╭──

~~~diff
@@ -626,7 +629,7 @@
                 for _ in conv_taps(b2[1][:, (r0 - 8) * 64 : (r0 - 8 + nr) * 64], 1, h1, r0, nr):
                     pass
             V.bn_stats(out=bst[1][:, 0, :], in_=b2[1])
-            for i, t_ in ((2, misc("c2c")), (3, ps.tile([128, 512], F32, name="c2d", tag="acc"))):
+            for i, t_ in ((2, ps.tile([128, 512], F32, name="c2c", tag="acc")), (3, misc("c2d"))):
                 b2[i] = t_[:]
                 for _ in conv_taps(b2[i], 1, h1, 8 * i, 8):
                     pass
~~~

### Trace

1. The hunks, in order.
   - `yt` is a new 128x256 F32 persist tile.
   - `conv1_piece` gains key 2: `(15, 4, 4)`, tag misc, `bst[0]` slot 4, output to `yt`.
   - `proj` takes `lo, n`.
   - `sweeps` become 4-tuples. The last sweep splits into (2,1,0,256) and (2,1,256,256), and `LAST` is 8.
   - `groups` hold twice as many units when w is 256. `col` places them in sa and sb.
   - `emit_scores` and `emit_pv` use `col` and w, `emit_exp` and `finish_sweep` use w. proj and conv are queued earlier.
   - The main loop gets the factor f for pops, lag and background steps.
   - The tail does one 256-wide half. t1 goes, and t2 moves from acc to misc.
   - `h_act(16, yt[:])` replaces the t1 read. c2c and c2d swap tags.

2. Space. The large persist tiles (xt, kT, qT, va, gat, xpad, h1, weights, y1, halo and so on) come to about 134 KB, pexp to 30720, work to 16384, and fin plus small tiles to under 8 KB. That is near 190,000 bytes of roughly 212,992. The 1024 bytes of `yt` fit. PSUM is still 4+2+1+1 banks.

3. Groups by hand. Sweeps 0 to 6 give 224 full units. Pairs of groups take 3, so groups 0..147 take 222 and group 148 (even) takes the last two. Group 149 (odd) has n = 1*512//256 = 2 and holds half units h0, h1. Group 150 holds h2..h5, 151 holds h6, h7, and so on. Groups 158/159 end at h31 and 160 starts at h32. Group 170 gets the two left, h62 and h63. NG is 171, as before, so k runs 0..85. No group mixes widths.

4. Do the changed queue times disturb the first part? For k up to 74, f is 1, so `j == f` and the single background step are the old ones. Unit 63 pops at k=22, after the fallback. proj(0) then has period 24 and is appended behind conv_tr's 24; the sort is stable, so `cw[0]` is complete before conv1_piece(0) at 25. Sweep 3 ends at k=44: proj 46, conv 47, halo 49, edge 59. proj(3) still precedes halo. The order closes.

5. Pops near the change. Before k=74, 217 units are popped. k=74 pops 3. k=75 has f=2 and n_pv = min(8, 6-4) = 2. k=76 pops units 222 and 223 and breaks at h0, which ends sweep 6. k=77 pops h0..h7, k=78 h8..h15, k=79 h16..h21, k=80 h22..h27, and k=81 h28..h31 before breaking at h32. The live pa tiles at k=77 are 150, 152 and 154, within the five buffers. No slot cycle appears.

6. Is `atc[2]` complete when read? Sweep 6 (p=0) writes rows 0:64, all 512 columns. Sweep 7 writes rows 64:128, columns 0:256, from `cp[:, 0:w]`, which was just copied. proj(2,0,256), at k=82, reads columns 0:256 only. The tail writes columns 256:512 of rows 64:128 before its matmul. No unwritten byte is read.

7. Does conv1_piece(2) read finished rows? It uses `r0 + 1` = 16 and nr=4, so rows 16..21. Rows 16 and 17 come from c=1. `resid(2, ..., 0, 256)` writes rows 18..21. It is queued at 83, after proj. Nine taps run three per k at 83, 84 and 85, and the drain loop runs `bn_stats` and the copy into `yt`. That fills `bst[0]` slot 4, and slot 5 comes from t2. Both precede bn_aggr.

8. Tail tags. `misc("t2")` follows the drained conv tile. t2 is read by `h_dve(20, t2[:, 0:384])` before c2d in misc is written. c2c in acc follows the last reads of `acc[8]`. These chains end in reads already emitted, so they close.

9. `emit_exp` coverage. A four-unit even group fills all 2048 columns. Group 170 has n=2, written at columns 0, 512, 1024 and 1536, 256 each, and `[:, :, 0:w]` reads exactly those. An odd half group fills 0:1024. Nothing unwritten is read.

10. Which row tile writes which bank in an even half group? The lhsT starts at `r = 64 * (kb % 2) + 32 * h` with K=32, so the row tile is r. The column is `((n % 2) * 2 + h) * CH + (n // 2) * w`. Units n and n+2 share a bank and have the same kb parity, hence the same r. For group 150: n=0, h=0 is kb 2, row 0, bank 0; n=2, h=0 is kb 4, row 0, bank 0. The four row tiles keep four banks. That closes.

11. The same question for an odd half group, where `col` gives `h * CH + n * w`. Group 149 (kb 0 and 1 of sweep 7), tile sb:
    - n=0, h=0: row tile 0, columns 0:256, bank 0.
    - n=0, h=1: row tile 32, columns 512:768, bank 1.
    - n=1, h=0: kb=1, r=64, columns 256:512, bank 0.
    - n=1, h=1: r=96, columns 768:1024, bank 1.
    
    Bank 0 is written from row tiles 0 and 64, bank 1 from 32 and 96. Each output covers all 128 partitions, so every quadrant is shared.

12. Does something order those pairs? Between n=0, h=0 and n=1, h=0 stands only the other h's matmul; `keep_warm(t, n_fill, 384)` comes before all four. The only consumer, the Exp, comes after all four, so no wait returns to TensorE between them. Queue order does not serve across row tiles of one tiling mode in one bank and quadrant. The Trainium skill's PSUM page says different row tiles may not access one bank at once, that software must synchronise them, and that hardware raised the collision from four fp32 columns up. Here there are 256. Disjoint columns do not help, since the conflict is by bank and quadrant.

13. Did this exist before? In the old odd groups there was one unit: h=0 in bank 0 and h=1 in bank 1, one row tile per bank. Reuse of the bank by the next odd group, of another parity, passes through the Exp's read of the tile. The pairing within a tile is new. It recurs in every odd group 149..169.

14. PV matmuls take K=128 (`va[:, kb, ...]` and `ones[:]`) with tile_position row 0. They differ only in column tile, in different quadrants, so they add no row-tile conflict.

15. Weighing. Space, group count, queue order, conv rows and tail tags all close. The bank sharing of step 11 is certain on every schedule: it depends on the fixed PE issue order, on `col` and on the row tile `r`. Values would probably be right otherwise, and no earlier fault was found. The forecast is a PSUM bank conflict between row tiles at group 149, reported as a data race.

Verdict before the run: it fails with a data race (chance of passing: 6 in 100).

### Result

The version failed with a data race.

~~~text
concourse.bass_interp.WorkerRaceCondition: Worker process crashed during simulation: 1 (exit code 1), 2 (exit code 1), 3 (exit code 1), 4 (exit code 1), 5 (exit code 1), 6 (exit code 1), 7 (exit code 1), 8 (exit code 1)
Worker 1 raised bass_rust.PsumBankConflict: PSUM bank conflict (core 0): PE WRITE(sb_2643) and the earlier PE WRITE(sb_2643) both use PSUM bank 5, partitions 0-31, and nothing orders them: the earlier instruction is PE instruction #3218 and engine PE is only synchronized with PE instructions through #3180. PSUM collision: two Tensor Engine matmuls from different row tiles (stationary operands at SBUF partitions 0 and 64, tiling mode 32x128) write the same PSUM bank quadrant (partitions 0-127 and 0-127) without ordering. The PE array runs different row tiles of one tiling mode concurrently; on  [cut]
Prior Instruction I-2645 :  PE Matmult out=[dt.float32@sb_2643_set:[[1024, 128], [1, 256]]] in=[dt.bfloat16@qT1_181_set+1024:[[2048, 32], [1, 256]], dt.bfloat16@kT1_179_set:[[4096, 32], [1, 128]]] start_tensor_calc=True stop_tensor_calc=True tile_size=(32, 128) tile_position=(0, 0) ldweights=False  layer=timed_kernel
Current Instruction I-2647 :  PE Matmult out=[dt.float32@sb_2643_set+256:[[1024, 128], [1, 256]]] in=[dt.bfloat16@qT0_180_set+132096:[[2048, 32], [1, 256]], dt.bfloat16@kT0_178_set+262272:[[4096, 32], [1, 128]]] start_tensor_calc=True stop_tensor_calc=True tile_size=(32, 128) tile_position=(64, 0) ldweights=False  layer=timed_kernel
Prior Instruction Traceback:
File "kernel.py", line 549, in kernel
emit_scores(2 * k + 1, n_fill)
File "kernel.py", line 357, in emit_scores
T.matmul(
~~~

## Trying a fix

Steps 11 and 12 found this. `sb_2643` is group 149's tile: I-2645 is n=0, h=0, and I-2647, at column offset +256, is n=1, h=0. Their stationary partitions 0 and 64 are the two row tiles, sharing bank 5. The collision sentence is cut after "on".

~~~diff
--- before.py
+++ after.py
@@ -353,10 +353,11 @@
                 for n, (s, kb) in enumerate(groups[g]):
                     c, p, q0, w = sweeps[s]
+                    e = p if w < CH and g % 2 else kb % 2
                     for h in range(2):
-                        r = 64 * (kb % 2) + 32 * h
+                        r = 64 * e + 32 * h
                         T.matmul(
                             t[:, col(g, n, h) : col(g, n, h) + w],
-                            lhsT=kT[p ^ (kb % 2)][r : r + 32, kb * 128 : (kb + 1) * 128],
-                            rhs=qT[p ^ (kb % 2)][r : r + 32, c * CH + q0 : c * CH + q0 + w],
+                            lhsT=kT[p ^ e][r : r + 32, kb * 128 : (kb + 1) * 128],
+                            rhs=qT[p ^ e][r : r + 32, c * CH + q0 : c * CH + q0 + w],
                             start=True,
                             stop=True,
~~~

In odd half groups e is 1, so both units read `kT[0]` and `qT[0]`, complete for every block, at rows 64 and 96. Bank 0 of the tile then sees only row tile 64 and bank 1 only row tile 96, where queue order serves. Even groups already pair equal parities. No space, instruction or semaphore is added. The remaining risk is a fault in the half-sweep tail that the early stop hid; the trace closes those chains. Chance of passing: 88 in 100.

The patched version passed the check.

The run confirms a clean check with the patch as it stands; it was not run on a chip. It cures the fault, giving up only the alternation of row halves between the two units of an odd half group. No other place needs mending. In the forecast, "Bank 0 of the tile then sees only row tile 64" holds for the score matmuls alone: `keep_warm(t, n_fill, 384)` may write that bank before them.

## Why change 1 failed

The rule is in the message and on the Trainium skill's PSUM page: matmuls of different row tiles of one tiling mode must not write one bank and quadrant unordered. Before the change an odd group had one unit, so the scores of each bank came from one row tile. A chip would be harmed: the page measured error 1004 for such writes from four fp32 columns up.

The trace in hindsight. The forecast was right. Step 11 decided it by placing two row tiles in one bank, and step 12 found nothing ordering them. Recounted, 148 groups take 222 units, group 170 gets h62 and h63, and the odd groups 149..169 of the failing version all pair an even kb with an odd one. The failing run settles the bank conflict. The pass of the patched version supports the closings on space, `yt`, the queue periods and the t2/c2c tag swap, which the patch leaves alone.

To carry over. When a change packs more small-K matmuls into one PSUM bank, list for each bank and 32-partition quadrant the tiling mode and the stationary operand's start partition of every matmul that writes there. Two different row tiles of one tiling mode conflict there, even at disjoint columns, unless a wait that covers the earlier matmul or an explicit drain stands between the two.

╰──

Filter the lines above, keeping and copying those that contain "File".

File "kernel.py", line 549, in kernel
File "kernel.py", line 357, in emit_scores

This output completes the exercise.